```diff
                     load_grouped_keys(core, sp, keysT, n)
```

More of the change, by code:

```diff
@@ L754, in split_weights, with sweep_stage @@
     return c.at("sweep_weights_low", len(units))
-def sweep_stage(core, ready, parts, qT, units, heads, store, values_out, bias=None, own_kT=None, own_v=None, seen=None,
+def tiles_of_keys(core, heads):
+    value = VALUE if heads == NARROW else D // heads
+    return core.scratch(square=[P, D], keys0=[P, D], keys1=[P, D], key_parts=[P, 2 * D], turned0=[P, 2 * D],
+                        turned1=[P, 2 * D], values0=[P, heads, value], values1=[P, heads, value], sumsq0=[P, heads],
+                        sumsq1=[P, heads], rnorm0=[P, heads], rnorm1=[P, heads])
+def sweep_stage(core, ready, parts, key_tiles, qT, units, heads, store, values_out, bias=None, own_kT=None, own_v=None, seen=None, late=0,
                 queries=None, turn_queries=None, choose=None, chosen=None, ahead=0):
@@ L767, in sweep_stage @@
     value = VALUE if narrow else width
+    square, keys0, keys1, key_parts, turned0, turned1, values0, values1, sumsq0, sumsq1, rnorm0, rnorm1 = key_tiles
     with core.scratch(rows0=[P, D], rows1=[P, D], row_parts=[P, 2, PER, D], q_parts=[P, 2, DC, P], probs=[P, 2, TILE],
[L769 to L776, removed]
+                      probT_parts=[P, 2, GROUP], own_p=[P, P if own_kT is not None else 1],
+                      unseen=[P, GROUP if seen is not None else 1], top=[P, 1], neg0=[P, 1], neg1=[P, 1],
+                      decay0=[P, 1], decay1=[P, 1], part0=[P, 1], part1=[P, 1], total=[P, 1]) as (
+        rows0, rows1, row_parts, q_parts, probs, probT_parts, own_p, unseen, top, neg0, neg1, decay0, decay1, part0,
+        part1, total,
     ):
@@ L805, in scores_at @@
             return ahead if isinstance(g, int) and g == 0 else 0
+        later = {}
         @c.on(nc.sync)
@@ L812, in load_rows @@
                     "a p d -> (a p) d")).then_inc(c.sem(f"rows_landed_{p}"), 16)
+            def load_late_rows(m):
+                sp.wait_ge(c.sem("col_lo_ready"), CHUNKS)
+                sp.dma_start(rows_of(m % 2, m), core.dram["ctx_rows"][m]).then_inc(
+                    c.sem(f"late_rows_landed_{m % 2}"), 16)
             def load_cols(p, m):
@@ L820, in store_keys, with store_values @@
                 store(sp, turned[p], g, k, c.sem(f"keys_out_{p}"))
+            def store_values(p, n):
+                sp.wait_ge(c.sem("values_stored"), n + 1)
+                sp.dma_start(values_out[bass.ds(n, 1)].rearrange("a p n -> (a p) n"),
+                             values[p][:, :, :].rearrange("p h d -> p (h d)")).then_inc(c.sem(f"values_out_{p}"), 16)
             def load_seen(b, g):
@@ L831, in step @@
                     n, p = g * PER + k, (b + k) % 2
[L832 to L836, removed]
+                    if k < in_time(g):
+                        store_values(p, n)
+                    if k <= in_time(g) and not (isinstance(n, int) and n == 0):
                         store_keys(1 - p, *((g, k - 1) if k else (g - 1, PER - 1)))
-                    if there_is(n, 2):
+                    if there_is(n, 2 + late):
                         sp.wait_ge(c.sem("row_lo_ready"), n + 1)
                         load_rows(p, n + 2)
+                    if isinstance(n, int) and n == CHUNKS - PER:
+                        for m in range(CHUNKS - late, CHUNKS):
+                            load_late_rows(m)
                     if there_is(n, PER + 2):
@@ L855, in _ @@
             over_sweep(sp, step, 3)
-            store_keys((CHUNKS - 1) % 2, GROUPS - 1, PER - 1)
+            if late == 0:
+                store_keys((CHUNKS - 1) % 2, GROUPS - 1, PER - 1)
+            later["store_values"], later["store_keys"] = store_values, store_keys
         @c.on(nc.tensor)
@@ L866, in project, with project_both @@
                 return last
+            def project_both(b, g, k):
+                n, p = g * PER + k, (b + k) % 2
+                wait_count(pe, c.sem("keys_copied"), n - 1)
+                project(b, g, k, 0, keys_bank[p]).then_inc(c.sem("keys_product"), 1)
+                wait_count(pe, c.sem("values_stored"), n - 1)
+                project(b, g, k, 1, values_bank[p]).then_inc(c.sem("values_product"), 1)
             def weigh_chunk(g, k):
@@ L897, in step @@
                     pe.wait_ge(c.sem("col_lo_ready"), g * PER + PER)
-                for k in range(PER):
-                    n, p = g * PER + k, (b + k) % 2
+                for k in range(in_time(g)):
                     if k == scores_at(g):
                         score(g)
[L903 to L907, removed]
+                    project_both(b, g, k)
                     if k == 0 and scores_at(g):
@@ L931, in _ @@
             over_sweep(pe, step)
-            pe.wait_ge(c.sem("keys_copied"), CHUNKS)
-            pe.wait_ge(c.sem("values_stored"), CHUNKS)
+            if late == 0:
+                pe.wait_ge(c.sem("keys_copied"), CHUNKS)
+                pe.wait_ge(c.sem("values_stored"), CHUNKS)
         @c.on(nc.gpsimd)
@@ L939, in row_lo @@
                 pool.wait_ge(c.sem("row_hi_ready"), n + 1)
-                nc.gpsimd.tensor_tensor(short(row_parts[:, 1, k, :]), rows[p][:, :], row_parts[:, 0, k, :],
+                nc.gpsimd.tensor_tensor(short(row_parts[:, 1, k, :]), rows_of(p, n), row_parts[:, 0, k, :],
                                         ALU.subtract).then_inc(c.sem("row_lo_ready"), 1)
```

* * *

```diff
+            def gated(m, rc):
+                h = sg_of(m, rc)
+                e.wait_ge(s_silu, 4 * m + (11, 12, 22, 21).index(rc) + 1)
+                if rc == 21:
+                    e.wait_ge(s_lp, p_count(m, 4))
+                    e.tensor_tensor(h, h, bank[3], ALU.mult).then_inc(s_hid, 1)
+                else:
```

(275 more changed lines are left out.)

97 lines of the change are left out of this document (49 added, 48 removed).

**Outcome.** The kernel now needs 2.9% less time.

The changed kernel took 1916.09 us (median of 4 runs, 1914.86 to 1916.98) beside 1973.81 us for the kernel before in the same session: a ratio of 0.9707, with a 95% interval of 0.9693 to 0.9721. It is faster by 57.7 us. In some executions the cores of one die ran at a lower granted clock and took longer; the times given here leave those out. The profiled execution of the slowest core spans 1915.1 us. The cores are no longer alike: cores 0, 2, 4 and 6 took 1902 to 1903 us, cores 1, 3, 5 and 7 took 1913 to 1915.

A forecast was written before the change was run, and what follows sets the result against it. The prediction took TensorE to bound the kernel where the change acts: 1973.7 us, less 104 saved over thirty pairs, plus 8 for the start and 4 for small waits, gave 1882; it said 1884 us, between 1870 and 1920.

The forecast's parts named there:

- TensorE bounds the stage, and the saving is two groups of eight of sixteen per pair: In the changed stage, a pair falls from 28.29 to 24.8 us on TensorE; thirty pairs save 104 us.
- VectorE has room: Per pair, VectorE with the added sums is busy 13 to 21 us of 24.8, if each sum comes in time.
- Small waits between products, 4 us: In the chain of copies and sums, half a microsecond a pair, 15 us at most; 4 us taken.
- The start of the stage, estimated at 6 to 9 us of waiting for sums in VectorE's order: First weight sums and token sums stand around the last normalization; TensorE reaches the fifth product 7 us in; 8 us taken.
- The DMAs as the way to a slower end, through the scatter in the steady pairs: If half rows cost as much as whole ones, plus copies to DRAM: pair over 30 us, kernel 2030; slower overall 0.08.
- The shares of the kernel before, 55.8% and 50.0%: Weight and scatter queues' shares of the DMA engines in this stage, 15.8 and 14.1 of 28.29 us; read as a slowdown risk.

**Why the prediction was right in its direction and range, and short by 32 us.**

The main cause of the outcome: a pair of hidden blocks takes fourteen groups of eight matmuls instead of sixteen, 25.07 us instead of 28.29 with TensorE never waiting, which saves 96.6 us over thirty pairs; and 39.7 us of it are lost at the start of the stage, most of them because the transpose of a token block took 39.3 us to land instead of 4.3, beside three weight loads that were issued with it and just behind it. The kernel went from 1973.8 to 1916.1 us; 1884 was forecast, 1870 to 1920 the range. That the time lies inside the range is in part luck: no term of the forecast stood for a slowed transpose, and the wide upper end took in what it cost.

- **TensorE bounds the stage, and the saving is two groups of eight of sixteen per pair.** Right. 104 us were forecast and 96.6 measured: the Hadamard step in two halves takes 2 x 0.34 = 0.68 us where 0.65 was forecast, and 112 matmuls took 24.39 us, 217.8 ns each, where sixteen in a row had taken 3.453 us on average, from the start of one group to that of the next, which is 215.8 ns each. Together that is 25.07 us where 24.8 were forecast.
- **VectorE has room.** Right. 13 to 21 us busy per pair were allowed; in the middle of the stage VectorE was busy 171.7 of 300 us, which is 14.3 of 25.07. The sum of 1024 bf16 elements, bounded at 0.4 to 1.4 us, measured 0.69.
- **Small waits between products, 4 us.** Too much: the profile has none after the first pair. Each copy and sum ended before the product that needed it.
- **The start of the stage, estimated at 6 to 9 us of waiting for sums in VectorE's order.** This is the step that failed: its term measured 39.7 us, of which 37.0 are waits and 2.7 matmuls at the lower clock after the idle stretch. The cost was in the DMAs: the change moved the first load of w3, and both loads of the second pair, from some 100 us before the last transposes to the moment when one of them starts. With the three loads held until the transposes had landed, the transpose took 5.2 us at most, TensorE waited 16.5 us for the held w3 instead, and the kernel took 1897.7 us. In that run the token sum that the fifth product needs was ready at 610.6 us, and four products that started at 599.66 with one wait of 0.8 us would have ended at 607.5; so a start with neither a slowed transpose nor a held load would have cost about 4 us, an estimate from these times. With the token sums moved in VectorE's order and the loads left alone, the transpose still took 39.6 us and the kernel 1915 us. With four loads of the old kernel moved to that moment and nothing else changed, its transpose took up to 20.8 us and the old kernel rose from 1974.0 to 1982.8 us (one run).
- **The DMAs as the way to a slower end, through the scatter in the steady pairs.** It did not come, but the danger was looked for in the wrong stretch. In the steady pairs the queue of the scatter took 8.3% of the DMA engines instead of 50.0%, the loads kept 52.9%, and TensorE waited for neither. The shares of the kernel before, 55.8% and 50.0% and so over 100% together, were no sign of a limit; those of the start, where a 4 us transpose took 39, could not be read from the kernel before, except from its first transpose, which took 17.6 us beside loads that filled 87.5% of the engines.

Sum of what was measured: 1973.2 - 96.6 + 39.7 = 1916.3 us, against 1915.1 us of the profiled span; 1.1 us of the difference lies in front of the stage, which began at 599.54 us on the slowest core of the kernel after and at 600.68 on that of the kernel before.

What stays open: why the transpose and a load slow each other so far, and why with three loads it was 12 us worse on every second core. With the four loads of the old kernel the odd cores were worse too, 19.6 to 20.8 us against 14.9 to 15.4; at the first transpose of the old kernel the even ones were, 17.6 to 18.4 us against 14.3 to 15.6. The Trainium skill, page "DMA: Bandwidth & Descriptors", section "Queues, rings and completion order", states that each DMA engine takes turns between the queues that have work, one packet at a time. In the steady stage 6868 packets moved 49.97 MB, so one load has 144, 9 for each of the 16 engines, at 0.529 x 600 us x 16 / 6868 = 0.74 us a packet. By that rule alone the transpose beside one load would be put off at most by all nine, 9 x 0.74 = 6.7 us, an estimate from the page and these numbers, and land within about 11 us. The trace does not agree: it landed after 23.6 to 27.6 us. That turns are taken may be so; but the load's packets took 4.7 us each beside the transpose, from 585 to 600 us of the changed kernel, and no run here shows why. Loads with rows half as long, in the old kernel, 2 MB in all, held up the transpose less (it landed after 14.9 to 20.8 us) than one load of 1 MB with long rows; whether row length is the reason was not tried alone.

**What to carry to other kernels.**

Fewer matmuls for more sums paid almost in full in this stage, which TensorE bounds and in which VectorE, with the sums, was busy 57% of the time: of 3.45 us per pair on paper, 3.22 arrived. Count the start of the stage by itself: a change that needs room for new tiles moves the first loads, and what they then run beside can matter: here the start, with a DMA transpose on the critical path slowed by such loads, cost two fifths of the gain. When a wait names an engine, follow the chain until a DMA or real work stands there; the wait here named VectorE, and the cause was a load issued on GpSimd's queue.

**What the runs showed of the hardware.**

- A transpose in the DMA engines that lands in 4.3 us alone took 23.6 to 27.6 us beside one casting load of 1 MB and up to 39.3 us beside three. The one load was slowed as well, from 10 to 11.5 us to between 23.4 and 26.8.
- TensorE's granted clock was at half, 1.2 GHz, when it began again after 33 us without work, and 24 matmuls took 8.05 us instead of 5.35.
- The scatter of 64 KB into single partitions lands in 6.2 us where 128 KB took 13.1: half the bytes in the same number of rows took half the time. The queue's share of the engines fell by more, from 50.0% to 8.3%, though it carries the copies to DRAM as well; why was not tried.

## Your goal:
Among the entries above, find every line holding "plus" and copy it.

## Answer box:
A forecast was written before the change was run, and what follows sets the result against it. The prediction took TensorE to bound the kernel where the change acts: 1973.7 us, less 104 saved over thirty pairs, plus 8 for the start and 4 for small waits, gave 1882; it said 1884 us, between 1870 and 1920.
- The DMAs as the way to a slower end, through the scatter in the steady pairs: If half rows cost as much as whole ones, plus copies to DRAM: pair over 30 us, kernel 2030; slower overall 0.08.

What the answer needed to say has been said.